The quick fix is to make and work on m and x in a function, or to make them const; just doing @btime $m($x) may remove the type instability in the benchmark, but your original code m(x) would still suffer from type instability. But beware that const variables will not be properly replaced by each include("slbr.jl"), and that will especially hurt if they hold large data you want to discard.

HANHAOHAN · June 20, 2022, 11:46pm

Thank you @Benny! I think this possibility can be put aside for a while. Because at the very beginning of this performance experiment, using @btime, it requires you to use $name when passing in parameters, and this guys it is type stable. What you said about type stability and multiple dispatching goes deeper than I understand.

HANHAOHAN · June 20, 2022, 11:55pm

@ToucheSir
Thank you for your guidance. I finally have a clear understanding of the current performance bottleneck.
But I still don’t know how to deal with the performance issues caused by GC.
There are some other questions.

if the function passes the type stability test, won’t it no longer cause latency due to multiple dispatching?
Julia is compiled and executed, shouldn’t GC happen at a fixed point in time?
GC is controlled by the system, so if we can’t do anything about it, what about the big performance gap and the performance advantage Julia is proud of?

ToucheSir · June 21, 2022, 3:55am

I believe so in most cases, but I don’t think that’s where your overhead is coming from.
No, at least not in the way you’d expect something like RAII to work.
Generally the advice is to allocate less. Unfortunately this is not possible for Flux because of technical limitations, so we’re stuck with heavy reliance on the GC (for now). It’s no coincidence that https://github.com/JuliaCI/GCBenchmarks/blob/main/benches/flux/flux_multithreaded_training.jl exists.

A bit more on the last point: generally speaking, you should not expect Flux to be significantly faster than e.g. PyTorch for “standard” deep learning models, because most of the hot code is running in highly optimized, 3rd party routines that both libraries call into. PyTorch’s runtime also has a specialized allocator and memory reclamation strategy that is better suited for the kinds of consistent but heavy allocation patterns found with big NN models. Julia’s GC is not so specialized and also (currently) lower throughput, so unfortunately it can become a bottleneck for certain Flux models. In addition to improving the GC, there is pending compiler work for optimizing more array allocations (e.g. 1, 2, 3) so that they’re cleaned up more earlier and more consistently.

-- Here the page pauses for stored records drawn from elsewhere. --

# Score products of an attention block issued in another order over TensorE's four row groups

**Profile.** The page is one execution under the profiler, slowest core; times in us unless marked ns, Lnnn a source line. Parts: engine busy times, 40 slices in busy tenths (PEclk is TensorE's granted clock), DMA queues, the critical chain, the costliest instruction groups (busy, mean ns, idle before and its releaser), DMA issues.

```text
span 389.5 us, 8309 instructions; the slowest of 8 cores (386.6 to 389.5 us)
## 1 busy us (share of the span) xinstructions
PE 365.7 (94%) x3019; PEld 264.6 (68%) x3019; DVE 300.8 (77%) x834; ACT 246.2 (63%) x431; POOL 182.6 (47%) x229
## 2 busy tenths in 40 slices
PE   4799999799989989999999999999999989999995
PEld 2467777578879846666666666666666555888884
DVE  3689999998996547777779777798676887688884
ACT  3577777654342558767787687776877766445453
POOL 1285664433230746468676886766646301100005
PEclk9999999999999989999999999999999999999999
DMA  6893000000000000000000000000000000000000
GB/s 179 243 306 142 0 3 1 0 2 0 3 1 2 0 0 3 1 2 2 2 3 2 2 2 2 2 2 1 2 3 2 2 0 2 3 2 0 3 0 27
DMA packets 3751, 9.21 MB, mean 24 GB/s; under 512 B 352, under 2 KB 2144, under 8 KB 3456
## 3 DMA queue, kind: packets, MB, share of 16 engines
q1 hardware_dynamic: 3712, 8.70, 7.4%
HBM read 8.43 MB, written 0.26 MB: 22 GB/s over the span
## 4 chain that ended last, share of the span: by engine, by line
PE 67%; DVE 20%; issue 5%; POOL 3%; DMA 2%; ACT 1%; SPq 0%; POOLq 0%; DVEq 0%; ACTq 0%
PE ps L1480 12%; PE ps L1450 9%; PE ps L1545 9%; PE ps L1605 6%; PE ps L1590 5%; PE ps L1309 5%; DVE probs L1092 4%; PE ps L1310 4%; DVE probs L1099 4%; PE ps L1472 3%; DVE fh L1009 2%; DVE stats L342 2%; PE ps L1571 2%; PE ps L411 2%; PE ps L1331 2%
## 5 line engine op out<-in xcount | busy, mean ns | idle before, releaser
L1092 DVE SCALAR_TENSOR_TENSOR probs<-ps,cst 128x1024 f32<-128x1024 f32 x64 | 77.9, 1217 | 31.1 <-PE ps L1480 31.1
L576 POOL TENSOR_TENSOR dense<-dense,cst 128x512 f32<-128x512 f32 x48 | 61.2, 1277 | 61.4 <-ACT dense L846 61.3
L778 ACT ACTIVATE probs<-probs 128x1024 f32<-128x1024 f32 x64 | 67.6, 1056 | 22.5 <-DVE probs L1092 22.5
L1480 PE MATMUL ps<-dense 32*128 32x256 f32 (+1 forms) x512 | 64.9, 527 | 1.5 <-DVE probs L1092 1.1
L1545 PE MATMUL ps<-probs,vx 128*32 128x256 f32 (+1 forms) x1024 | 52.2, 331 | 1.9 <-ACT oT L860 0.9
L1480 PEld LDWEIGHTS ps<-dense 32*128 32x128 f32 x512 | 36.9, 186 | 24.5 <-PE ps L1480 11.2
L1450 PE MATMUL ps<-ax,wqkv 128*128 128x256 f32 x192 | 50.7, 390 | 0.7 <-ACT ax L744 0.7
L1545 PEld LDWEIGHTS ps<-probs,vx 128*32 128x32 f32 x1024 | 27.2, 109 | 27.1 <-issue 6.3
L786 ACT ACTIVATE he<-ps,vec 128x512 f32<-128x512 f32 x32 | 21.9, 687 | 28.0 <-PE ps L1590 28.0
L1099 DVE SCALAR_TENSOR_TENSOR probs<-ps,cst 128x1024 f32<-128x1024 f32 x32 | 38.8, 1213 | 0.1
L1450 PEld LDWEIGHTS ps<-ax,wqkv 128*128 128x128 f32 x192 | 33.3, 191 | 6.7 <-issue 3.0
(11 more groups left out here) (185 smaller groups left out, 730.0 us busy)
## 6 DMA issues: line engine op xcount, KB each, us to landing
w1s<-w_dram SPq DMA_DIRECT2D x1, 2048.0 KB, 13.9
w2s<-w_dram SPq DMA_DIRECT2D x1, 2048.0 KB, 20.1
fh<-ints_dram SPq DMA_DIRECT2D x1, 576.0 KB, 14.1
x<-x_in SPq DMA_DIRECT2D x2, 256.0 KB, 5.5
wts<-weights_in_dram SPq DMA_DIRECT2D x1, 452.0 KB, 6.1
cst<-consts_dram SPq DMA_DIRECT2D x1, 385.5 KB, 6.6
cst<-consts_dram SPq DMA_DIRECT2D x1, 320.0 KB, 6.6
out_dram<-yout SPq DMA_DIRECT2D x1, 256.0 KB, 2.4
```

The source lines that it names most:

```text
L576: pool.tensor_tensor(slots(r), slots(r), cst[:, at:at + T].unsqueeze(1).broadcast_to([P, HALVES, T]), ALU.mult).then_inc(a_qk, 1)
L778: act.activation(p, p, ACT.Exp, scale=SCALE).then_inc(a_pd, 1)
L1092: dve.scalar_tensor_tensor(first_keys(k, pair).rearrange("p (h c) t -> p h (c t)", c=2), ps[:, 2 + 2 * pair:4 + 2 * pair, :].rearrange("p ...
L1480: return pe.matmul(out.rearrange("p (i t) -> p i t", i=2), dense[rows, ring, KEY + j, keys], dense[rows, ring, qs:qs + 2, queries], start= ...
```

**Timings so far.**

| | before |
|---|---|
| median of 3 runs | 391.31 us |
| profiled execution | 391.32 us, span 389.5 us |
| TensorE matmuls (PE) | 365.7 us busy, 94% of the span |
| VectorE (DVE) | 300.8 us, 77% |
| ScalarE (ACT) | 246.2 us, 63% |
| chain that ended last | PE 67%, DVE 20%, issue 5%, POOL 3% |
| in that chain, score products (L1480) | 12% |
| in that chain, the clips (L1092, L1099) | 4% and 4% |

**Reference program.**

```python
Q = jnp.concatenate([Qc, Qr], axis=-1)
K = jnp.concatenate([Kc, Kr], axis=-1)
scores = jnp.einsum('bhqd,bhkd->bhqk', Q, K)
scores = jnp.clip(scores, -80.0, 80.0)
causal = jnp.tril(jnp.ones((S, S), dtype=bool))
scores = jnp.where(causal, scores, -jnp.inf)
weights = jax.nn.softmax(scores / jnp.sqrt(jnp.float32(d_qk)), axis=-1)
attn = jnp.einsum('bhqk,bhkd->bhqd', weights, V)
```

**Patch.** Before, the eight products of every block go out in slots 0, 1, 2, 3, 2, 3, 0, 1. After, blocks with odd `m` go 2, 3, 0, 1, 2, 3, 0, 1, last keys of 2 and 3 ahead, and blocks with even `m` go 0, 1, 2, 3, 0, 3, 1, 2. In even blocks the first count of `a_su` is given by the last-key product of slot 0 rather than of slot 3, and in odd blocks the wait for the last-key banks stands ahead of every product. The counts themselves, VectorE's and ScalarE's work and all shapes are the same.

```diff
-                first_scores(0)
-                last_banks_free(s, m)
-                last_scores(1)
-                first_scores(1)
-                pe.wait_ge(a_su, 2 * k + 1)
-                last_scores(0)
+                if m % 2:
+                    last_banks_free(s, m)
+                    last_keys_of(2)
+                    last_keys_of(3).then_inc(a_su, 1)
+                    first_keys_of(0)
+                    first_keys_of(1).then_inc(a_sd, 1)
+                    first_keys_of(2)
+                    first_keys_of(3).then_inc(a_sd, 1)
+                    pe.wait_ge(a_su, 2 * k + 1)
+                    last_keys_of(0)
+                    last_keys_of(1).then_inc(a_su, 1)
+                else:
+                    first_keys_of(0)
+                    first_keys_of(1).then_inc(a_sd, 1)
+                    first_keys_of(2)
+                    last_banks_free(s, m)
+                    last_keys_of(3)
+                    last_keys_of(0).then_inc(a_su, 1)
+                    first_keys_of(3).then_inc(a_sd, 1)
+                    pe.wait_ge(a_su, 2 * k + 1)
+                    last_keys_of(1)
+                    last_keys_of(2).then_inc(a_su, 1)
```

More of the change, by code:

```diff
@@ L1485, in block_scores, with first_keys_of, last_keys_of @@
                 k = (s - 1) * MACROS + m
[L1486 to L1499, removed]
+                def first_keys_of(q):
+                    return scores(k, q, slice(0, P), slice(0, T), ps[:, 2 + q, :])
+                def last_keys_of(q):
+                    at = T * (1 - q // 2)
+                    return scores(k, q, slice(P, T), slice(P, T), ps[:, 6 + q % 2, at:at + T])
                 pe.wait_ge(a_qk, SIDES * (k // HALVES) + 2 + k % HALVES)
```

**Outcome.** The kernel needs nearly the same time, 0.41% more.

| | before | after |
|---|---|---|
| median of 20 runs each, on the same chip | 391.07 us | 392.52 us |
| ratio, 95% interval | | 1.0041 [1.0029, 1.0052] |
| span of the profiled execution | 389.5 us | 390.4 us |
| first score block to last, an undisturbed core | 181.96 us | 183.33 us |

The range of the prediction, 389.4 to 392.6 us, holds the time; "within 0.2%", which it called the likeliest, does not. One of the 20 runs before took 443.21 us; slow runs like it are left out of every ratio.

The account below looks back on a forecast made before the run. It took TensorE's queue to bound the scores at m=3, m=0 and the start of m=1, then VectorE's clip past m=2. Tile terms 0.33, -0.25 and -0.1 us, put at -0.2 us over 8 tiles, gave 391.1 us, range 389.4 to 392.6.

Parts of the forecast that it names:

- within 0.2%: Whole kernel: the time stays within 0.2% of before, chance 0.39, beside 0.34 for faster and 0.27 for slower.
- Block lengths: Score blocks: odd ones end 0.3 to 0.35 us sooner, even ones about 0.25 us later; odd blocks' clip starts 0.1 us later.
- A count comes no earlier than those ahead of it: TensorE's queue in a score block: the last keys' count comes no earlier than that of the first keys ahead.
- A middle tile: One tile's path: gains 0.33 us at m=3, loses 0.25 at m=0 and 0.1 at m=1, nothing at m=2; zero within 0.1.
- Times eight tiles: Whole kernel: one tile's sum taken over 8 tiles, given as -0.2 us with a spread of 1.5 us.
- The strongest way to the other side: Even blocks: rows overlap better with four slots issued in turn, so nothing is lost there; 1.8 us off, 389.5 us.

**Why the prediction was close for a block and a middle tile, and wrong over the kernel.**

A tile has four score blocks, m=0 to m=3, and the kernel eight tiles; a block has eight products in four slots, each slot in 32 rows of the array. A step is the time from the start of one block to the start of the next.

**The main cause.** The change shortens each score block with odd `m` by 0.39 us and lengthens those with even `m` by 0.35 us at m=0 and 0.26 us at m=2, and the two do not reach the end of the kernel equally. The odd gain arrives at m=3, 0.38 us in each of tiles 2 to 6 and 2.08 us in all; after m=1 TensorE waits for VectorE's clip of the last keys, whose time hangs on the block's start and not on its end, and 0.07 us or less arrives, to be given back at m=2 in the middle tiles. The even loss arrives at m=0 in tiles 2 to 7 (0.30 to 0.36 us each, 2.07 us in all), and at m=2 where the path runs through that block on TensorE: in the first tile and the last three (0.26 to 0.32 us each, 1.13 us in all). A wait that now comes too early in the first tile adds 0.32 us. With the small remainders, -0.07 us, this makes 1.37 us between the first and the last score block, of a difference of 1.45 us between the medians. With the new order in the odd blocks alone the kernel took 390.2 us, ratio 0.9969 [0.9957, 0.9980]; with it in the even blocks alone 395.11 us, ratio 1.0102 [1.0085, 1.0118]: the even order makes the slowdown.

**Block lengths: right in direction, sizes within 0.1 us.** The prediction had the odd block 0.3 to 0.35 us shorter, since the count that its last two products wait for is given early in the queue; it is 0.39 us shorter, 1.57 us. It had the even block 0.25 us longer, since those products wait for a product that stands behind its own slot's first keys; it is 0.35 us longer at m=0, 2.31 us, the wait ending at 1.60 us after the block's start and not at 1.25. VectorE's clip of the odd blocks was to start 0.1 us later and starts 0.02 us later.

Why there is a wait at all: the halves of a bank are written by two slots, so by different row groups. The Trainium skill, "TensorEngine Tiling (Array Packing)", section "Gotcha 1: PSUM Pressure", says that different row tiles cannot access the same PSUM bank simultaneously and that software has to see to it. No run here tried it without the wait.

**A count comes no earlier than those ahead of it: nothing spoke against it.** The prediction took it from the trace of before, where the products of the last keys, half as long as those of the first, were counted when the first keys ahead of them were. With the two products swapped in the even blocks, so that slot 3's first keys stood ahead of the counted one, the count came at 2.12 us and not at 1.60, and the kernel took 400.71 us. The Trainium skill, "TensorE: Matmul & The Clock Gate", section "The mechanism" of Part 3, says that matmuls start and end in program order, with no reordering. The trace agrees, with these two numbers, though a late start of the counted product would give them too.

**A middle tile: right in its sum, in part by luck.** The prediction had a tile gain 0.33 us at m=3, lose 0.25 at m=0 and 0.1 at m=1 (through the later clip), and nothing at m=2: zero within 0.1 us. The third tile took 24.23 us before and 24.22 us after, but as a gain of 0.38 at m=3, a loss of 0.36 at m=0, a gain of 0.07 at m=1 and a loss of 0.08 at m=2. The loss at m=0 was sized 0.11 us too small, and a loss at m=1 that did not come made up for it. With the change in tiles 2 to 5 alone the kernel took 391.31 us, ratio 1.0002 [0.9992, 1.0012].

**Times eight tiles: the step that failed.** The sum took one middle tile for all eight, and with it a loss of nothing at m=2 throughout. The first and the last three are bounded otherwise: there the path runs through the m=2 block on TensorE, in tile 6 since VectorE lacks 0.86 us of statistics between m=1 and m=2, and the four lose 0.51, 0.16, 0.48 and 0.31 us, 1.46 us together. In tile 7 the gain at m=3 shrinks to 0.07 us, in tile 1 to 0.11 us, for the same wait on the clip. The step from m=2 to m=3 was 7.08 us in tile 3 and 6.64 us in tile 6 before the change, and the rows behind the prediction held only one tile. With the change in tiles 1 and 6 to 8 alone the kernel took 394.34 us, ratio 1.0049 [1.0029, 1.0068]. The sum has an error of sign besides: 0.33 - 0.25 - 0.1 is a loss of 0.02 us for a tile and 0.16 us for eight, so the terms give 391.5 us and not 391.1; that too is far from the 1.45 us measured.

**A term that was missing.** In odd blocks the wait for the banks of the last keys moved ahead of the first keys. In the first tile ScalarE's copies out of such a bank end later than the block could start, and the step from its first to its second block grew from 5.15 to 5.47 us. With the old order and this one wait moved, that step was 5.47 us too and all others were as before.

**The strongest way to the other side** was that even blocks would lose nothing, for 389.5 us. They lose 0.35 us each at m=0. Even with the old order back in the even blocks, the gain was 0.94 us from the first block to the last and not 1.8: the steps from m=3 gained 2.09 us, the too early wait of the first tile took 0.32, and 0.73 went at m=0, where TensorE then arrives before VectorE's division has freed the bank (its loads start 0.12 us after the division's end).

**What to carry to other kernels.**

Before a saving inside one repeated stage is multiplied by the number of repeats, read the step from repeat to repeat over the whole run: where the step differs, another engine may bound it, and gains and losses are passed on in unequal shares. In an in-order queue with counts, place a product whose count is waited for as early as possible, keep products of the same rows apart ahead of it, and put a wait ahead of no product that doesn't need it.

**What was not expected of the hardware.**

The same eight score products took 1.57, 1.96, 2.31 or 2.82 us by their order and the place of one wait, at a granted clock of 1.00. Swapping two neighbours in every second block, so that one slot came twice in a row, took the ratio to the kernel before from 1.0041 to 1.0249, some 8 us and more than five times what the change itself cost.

HANHAOHAN · June 21, 2022, 6:18am

Thank you, seems I have to go back pytorch.
It seems there is no such thing as a free lunch. The simple elegance of Julia is still lacking in power. I hope that julia will soon be able to lift itself up and use its simplicity and elegance to make the underlying support more efficient.

HANHAOHAN · July 18, 2022, 10:00am

Help please!
I don’t even know what the problem is.
All I know is that the pytorch version only takes 60ms, while my rewritten version takes 1200ms.
The source code is above.

julia -t auto slbr.jl
"==================================" = "=================================="
  1.278358 seconds (57.91 k allocations: 3.173 MiB, 2.60% gc time)
 ────────────────────────────────────────────────────────────────────
                            Time                    Allocations      
                   ───────────────────────   ────────────────────────
 Tot / % measured:      2.83s /   0.0%           21.7MiB /   0.0%    

 Section   ncalls     time    %tot     avg     alloc    %tot      avg
 ────────────────────────────────────────────────────────────────────
 ────────────────────────────────────────────────────────────────────

ToucheSir · July 19, 2022, 2:22pm

It’s hard to say anything here without seeing that PyTorch code. I would highly recommend posting it alongside a version of sblr.jl with all timing-related code removed (it’s already way to large for a MWE, so giving people less to read through will increase your chances of getting help)

HANHAOHAN · July 22, 2022, 9:25am

Thank you!
This slbr.jl is my rewrite version of class SLBR of SLBR, which source code is opened in github, file/networks/resunet.py.
I call the model as follow(python):

videoCapture = cv2.VideoCapture(fvideo)
success, frame = videoCapture.read()
while success:
            im = preprocess(cv2.resize(frame, (720,720))).to("cuda").unsqueeze(dim=0)
            t0 = time.time()
            imoutput,immask_all,imwatermark = model(im)
            print("time consume ", time.time()-t0)
            success, frame = videoCapture.read()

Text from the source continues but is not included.